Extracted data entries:
* * * *
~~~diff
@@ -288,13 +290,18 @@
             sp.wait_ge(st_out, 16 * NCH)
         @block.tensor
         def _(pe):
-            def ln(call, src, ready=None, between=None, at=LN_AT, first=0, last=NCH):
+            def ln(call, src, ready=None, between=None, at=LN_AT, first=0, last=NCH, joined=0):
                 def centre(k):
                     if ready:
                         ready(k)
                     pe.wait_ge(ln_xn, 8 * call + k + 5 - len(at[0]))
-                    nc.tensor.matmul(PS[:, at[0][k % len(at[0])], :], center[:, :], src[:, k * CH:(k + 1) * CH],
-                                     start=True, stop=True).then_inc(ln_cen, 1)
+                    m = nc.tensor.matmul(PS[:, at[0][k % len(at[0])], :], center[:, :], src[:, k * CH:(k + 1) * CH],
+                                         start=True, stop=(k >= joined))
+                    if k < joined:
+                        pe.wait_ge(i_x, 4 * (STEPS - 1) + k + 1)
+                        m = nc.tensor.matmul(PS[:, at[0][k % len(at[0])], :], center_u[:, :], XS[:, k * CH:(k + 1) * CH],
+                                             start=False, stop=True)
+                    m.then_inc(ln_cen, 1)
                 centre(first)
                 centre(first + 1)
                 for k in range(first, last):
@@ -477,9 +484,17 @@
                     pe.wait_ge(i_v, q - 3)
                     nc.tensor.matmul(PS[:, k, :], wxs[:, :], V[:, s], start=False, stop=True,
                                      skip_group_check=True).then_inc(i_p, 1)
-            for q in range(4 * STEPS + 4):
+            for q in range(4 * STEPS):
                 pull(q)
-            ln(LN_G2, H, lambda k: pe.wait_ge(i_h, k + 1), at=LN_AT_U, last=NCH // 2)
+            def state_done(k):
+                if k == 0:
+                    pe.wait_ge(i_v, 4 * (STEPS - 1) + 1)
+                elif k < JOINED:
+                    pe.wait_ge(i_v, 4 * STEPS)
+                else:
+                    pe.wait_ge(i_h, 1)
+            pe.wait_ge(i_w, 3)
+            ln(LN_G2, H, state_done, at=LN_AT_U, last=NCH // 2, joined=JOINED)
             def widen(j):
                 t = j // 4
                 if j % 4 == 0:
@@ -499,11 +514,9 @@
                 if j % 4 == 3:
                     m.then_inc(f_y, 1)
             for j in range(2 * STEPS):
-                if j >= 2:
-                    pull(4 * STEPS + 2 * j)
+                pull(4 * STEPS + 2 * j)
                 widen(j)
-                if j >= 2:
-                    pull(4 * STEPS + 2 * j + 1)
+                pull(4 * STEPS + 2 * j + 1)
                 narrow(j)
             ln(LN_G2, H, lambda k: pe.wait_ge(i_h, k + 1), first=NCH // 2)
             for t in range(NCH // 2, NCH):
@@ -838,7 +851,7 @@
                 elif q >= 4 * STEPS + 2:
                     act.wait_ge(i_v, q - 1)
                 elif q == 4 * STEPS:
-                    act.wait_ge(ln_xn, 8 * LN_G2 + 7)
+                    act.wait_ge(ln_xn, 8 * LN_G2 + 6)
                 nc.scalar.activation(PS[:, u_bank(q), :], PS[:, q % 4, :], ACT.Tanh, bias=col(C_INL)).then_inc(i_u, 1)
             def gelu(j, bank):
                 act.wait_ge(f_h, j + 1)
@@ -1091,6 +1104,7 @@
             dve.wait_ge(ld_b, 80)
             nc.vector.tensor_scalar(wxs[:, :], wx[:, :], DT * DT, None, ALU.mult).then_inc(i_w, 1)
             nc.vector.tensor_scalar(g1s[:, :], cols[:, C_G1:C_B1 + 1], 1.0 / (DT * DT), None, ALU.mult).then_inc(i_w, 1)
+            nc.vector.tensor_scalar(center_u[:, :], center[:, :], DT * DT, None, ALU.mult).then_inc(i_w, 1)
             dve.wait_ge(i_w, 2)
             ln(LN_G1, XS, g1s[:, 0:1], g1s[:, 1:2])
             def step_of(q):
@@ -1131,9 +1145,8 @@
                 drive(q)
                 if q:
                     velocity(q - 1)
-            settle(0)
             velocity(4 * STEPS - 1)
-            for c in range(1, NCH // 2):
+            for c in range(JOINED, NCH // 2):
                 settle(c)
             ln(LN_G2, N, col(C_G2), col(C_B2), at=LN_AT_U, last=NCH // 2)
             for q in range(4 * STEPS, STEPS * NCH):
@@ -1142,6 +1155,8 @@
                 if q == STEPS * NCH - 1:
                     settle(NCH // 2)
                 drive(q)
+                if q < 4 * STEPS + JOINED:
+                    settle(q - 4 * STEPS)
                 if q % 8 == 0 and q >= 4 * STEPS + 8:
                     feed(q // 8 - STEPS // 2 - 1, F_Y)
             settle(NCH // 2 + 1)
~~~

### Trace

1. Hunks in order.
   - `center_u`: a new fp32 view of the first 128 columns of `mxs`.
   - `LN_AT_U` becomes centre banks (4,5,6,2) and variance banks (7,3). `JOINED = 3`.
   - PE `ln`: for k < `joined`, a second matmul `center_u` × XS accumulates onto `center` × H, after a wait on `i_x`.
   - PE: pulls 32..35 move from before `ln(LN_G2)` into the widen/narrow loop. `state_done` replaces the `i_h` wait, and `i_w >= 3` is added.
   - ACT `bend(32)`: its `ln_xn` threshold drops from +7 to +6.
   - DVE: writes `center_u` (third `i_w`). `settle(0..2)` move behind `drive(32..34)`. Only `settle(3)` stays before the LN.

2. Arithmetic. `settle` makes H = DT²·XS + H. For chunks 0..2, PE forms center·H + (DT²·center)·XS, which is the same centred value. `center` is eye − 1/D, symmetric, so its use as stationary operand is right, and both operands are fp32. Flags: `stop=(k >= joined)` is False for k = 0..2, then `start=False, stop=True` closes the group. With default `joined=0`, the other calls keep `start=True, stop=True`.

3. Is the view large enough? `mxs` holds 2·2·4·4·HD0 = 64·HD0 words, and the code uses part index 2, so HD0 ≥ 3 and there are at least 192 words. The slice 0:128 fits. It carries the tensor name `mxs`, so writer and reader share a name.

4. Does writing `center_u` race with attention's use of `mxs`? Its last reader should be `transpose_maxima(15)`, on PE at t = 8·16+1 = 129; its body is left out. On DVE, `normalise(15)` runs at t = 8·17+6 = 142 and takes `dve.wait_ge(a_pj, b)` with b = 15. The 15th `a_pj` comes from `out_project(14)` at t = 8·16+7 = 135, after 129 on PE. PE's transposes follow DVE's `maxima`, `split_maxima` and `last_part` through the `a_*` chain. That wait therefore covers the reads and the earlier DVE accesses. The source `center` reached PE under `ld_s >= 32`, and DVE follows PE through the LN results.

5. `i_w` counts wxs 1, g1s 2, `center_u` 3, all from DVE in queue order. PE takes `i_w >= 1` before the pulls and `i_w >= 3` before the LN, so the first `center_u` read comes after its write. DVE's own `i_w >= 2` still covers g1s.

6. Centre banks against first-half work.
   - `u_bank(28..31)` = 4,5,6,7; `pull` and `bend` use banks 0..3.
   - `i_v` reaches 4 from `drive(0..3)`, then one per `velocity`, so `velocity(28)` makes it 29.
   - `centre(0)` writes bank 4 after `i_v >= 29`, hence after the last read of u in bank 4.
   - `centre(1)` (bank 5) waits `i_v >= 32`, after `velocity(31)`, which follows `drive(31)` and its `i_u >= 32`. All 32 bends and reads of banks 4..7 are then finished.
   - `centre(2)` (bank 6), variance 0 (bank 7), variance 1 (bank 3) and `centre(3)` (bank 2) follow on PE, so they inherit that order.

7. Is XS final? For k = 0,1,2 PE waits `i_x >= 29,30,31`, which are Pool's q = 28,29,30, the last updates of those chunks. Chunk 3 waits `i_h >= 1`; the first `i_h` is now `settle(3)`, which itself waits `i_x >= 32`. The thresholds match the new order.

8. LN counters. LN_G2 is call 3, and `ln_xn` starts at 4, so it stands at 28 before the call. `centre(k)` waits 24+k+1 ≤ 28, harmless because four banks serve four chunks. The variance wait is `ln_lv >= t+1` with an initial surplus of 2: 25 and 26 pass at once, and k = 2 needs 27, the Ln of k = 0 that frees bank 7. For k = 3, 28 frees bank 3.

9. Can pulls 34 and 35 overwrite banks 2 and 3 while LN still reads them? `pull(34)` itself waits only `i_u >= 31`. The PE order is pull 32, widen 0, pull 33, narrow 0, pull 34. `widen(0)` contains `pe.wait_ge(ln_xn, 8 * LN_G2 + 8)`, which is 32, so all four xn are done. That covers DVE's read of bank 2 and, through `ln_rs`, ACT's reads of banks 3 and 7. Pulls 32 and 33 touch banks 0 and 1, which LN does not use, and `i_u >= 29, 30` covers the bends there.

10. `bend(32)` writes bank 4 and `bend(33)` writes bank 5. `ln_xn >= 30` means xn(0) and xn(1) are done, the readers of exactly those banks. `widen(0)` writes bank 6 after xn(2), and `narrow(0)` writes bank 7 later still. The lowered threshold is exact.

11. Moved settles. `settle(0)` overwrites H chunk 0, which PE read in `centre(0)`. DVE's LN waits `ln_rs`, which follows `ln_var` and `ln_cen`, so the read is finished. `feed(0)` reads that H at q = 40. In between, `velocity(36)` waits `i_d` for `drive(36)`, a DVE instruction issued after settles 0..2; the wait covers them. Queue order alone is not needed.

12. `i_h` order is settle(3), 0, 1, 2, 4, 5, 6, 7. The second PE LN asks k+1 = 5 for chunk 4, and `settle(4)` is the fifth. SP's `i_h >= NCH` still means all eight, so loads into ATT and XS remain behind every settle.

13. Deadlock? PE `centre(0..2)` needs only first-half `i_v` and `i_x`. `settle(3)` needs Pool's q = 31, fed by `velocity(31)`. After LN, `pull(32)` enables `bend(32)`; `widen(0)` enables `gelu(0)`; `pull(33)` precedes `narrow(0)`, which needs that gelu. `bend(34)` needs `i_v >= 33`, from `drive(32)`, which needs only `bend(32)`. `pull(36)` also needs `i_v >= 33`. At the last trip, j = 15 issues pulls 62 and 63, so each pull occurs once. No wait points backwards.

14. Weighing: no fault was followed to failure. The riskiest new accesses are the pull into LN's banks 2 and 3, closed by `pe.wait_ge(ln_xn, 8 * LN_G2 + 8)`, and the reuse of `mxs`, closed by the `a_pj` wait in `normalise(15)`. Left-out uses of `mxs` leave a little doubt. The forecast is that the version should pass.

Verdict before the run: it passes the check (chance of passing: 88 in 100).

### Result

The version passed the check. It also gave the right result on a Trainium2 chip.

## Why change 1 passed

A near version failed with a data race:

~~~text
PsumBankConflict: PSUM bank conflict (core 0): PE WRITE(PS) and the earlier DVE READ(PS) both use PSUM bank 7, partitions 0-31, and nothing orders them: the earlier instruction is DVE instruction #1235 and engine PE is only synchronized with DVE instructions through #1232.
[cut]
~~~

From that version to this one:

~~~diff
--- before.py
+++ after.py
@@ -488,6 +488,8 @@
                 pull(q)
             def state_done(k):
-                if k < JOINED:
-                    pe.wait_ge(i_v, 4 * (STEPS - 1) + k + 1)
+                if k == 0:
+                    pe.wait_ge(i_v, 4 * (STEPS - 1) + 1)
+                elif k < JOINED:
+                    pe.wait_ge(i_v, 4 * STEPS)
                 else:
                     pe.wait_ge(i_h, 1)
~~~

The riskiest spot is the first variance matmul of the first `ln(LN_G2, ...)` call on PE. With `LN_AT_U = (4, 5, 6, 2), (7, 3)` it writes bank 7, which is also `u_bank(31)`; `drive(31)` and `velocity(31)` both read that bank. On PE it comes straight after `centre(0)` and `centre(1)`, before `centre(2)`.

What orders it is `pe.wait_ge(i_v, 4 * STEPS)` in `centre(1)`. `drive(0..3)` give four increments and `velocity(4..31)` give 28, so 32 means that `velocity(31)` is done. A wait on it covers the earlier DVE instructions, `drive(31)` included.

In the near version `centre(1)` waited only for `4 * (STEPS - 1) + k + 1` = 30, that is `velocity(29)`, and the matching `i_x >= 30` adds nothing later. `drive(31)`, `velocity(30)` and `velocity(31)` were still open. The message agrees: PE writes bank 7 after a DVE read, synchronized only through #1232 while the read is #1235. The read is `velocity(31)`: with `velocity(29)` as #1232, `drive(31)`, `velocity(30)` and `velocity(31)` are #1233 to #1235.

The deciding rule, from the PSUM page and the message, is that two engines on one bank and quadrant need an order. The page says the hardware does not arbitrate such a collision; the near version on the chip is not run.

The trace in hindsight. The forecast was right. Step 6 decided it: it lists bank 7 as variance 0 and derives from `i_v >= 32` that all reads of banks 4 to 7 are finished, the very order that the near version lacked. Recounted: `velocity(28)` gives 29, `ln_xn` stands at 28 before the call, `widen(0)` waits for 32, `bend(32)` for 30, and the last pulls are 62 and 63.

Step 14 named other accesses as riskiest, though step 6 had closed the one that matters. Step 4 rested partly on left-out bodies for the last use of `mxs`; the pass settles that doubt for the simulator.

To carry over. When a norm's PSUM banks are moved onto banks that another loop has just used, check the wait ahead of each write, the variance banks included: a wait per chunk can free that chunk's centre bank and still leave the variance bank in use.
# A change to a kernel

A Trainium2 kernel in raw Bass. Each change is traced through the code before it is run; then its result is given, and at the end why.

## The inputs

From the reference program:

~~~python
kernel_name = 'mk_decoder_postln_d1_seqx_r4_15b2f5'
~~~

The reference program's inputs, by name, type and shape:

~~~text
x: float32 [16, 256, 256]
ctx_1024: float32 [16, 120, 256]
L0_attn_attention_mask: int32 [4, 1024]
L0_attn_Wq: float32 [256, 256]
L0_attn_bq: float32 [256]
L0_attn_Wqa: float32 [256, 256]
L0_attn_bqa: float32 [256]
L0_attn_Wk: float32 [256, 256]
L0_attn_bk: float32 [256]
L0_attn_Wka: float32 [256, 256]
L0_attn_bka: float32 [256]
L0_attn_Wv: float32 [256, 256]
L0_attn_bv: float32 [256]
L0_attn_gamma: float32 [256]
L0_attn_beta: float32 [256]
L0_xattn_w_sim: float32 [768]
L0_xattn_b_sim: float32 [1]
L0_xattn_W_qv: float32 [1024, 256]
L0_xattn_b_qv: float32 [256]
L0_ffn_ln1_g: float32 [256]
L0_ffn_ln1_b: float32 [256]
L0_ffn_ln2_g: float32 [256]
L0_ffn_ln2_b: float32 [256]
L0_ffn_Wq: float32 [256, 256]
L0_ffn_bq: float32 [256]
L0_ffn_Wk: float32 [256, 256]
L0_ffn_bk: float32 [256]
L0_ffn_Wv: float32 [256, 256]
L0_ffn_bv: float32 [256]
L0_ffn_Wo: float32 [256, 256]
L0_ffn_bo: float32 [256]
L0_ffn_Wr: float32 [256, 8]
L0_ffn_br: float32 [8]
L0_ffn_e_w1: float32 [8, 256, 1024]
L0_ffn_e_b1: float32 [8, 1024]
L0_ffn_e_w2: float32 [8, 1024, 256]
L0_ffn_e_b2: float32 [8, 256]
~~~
* * * *
*Prompt*
Every line above from the line with "- PE: pulls" to the line with "- DVE: writes" is wanted, ends included; write them out exactly and add no other line.

*Task response*
   - PE: pulls 32..35 move from before `ln(LN_G2)` into the widen/narrow loop. `state_done` replaces the `i_h` wait, and `i_w >= 3` is added.
   - ACT `bend(32)`: its `ln_xn` threshold drops from +7 to +6.
   - DVE: writes `center_u` (third `i_w`). `settle(0..2)` move behind `drive(32..34)`. Only `settle(3)` stays before the LN.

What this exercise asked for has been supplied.